§ Task objective
One number is all that is asked for: the number of lines below that hold the string "means".

§ Extracted material

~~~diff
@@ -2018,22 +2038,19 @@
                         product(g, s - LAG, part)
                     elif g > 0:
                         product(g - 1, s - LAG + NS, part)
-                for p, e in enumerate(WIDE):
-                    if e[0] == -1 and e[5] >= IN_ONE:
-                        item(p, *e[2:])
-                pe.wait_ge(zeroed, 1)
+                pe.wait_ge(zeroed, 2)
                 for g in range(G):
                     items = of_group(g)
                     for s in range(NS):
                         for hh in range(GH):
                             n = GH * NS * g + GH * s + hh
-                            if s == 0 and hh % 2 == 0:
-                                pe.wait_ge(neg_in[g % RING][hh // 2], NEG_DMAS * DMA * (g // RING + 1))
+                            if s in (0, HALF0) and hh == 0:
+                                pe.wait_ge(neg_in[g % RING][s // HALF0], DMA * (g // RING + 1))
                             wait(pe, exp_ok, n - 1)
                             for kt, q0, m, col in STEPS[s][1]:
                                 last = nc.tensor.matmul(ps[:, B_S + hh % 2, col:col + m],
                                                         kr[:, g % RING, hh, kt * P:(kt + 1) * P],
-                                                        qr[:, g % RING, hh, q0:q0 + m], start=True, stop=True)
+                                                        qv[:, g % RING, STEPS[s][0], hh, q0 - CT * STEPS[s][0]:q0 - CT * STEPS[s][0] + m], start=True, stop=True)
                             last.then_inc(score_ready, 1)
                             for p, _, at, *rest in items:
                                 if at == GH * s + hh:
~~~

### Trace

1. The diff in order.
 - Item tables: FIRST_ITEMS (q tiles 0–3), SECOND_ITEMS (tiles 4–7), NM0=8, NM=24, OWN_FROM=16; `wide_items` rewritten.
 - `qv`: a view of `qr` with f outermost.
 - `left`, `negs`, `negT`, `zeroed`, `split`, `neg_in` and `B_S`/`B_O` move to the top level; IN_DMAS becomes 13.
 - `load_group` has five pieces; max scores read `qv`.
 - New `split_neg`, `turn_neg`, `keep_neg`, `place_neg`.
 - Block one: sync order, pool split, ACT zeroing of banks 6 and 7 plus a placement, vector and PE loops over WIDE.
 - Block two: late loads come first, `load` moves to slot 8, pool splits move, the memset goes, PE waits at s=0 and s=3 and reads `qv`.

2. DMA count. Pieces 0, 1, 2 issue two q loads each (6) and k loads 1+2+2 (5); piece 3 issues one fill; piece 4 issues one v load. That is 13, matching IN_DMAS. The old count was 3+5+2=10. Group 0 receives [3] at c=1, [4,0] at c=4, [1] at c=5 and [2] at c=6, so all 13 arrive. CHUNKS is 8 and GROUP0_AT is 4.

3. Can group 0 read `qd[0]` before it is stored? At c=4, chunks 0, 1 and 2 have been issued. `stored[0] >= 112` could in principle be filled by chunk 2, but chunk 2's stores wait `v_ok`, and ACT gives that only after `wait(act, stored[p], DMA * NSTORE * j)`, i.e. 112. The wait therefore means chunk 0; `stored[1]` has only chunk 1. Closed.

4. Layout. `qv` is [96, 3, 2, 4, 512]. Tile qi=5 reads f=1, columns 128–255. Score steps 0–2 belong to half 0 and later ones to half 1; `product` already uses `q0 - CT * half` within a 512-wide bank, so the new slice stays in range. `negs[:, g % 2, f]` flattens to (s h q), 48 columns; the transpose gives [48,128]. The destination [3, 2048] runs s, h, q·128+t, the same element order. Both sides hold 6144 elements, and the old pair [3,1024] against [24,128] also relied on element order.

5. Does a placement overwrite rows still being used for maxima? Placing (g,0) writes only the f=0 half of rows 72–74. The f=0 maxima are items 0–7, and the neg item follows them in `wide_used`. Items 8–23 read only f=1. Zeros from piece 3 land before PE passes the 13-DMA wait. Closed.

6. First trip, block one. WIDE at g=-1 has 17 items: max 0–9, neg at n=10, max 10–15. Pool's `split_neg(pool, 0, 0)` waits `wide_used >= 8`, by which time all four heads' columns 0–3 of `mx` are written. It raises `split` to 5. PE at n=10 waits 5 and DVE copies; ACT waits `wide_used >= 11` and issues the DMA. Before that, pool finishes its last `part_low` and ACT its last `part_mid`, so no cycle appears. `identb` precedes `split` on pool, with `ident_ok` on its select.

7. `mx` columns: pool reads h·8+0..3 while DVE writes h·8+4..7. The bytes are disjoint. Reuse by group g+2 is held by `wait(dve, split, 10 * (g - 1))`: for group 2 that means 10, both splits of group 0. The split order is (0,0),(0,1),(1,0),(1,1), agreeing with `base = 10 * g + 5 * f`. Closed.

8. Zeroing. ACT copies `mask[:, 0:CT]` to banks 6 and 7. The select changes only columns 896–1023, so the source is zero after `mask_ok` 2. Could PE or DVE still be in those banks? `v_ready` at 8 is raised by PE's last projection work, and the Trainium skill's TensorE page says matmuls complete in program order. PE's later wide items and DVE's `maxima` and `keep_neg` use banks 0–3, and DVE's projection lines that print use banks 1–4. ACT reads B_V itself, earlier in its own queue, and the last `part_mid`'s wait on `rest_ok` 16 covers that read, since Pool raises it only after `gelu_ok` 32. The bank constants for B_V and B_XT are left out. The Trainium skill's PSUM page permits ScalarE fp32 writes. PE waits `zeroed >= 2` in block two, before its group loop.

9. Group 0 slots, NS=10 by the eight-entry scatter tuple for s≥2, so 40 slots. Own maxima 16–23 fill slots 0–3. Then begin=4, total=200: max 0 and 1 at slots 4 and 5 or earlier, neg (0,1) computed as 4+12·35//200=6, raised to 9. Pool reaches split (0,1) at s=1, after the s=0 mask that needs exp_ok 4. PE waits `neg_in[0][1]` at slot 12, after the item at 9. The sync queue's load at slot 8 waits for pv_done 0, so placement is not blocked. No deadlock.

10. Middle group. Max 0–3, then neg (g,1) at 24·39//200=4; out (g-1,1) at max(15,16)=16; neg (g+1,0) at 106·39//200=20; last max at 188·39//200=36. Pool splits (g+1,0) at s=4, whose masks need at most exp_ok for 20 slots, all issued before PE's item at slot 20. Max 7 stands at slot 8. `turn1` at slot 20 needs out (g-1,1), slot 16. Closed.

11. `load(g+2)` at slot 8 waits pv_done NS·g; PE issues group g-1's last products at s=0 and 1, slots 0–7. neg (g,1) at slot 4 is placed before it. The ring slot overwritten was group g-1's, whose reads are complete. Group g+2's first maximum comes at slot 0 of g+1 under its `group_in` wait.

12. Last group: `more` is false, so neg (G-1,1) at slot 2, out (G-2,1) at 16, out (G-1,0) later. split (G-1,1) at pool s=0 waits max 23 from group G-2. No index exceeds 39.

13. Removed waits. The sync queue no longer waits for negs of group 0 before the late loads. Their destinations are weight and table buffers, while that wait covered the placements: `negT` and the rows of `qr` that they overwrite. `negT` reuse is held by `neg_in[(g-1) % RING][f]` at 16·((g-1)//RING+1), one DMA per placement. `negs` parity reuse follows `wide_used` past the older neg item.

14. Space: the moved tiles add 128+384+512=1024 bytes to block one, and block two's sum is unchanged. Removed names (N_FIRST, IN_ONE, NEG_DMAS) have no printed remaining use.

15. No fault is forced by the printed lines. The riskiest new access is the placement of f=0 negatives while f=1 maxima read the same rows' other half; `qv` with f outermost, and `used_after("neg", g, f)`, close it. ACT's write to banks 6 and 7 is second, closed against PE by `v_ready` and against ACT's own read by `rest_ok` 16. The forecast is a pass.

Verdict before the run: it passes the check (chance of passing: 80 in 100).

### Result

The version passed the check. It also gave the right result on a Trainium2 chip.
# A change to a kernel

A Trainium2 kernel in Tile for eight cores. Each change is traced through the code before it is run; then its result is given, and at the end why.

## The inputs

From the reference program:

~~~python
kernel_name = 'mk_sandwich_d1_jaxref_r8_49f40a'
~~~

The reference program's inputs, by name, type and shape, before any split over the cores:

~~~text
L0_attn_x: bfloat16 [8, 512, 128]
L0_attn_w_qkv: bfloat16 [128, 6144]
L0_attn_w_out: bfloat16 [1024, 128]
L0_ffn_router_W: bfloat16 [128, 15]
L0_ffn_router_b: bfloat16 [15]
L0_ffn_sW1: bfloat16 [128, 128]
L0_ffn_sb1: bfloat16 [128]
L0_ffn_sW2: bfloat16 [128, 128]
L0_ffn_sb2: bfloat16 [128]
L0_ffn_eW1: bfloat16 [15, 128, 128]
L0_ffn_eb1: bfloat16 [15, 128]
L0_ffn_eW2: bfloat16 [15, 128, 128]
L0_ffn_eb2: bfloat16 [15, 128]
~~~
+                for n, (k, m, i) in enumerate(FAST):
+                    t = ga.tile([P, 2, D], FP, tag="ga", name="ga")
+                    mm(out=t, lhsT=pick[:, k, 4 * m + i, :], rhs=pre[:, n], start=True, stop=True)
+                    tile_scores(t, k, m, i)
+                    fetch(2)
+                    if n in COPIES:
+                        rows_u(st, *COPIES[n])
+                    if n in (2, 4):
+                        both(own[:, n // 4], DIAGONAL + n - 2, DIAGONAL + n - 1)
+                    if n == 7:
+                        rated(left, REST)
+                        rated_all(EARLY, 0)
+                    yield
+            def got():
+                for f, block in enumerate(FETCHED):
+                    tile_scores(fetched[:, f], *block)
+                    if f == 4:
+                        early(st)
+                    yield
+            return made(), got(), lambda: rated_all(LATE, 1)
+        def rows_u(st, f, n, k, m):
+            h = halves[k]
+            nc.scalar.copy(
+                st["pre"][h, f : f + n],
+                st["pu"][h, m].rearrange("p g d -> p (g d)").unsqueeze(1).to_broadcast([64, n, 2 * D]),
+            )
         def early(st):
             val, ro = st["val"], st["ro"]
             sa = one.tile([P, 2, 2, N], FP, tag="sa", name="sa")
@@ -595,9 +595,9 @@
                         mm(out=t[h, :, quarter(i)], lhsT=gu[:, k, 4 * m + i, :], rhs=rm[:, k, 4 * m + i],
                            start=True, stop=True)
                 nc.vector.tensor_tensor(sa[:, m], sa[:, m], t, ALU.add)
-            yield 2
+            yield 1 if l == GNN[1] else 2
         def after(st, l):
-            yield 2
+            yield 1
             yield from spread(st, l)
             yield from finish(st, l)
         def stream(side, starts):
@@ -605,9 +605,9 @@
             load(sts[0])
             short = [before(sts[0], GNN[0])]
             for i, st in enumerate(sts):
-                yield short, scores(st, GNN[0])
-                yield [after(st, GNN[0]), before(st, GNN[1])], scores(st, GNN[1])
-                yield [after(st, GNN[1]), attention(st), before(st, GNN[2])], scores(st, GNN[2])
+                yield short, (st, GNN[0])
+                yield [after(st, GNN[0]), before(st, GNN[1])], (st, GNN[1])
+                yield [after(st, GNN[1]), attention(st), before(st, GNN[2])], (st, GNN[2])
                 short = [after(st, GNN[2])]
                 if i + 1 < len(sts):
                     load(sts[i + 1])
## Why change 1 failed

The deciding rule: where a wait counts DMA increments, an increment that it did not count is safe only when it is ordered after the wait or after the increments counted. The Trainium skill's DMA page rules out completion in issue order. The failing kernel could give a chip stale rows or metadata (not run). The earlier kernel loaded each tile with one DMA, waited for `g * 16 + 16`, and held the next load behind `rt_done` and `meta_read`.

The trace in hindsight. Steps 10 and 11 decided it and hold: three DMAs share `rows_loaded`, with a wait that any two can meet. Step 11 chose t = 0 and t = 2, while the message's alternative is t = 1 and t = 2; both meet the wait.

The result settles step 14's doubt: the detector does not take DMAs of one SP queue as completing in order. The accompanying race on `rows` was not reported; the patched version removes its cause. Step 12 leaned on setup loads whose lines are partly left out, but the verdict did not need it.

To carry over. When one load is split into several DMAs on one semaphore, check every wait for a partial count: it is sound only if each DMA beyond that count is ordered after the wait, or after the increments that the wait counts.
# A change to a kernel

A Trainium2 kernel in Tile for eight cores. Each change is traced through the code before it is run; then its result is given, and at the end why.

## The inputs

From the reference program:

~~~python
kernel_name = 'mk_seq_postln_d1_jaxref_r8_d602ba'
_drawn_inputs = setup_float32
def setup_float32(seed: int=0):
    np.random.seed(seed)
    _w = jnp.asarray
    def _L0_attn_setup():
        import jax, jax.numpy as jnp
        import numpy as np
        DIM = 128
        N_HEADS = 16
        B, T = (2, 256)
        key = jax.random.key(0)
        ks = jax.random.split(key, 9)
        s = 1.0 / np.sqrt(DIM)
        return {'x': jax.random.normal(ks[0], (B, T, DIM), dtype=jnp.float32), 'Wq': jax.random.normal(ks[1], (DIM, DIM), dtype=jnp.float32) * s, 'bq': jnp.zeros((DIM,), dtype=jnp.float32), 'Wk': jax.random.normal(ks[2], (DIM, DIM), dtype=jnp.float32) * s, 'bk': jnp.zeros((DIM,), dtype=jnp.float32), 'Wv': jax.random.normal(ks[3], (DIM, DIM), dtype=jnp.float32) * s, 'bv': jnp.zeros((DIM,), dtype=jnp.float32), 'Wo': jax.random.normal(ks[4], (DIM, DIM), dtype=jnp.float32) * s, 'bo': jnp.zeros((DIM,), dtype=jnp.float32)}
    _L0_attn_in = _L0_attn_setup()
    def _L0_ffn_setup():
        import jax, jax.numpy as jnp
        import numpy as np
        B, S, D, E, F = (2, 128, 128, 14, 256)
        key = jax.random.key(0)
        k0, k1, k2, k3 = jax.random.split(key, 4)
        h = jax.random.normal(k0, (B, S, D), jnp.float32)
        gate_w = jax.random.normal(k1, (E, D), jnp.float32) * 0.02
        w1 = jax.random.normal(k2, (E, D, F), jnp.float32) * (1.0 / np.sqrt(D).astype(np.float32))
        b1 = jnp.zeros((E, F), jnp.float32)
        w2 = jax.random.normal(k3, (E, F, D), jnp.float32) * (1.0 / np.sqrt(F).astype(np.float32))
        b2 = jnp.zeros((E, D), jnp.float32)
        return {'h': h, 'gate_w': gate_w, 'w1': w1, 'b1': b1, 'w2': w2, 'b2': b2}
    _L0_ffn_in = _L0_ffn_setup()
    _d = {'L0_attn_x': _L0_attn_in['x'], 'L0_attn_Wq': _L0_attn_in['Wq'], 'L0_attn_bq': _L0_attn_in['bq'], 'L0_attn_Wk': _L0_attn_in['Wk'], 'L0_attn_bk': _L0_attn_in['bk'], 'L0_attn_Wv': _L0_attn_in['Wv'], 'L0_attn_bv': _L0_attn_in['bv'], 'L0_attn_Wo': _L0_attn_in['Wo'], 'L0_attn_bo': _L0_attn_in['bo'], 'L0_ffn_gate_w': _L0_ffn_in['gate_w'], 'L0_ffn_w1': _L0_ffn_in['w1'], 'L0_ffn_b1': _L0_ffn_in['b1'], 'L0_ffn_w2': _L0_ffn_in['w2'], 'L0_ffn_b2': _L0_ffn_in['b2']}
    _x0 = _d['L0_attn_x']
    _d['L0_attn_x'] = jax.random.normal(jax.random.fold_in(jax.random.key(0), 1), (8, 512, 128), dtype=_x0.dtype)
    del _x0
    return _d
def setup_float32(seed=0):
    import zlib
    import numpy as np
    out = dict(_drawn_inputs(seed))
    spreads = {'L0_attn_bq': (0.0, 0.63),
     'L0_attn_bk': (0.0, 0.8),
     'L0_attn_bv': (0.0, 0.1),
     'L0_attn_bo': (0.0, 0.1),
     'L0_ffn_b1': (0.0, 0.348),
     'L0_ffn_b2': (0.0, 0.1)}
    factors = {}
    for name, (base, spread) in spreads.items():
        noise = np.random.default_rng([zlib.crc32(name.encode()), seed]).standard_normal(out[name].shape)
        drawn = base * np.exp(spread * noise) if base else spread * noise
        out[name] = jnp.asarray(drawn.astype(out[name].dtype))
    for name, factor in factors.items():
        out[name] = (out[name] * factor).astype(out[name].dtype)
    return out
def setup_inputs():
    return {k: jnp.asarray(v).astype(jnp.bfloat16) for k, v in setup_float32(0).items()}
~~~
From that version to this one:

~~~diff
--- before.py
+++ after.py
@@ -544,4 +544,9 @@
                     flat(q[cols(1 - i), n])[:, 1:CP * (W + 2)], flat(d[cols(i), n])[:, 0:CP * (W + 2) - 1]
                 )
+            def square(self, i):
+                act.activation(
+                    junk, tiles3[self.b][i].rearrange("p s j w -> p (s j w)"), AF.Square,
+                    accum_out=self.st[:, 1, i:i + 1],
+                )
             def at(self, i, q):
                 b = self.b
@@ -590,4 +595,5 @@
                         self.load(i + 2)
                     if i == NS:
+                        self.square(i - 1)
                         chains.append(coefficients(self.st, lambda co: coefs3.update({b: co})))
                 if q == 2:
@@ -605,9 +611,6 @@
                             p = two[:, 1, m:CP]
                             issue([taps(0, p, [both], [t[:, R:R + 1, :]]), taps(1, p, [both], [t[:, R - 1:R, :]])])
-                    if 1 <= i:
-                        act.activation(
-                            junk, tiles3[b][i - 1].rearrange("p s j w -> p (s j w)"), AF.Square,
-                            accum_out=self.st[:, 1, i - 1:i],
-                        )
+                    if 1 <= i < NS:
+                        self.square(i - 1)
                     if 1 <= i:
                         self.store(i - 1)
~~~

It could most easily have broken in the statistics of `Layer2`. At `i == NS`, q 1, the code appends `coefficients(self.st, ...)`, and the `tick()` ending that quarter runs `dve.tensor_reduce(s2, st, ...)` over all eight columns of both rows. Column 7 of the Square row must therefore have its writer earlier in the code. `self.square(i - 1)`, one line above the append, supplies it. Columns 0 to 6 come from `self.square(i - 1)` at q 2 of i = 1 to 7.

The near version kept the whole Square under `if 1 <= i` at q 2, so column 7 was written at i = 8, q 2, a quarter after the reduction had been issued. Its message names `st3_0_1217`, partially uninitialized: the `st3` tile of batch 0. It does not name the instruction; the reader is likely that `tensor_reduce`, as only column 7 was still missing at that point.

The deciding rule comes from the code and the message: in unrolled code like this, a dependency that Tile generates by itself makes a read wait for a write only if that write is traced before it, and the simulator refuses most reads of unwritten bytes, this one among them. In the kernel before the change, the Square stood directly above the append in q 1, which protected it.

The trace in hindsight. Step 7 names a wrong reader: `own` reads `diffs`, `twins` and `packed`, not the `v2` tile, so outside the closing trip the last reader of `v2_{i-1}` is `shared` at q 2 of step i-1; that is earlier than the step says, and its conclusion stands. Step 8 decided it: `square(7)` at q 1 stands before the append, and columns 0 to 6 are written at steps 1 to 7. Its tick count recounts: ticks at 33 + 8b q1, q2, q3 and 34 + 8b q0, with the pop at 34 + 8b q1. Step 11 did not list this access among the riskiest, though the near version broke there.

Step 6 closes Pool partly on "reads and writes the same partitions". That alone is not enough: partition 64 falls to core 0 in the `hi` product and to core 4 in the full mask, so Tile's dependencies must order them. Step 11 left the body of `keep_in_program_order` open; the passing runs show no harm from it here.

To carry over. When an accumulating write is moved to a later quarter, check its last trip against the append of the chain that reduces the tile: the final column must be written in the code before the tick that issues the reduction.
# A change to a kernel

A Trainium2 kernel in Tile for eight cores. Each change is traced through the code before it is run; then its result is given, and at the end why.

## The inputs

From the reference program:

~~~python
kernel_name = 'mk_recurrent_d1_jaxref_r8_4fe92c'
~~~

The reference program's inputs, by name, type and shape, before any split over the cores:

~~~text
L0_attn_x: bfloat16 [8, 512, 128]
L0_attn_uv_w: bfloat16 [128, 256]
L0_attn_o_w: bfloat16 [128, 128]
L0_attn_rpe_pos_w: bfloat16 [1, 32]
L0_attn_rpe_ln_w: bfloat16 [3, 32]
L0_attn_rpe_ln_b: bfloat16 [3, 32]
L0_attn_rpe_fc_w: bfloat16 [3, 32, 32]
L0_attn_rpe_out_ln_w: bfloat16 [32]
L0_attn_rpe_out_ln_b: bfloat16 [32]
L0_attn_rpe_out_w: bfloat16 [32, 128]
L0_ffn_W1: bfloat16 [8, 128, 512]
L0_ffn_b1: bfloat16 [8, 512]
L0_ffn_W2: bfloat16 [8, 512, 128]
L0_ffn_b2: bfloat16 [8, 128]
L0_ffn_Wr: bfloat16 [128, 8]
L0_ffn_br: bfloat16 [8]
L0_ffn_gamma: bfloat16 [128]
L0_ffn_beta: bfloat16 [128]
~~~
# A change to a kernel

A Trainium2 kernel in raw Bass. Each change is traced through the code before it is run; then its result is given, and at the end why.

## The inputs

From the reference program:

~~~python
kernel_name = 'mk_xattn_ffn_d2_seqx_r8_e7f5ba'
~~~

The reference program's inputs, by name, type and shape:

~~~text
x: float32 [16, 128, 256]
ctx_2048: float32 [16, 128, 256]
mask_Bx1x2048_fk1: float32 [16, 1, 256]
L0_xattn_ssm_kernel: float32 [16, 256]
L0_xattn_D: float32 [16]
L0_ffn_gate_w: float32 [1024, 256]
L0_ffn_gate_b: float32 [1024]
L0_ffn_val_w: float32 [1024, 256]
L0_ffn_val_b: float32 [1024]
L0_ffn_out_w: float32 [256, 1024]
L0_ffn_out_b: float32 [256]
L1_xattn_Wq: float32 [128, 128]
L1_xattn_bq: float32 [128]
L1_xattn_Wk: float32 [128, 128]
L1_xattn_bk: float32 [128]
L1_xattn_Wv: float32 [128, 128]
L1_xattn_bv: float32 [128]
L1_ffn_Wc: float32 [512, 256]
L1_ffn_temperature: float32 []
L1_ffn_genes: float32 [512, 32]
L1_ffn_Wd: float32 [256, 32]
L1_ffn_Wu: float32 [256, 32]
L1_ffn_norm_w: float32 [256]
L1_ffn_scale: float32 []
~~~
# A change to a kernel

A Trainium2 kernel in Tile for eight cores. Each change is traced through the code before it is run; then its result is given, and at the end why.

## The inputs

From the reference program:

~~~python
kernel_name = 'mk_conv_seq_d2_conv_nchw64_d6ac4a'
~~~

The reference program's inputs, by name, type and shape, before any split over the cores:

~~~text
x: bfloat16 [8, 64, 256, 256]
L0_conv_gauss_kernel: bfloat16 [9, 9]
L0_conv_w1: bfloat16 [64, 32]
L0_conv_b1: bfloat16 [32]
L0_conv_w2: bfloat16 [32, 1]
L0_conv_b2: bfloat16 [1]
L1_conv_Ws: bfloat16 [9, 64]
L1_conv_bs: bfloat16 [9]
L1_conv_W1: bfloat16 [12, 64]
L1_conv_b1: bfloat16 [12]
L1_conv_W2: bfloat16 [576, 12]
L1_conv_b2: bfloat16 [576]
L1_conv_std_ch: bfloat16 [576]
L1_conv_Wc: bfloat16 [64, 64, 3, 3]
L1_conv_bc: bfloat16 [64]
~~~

§ Solution to the problem
2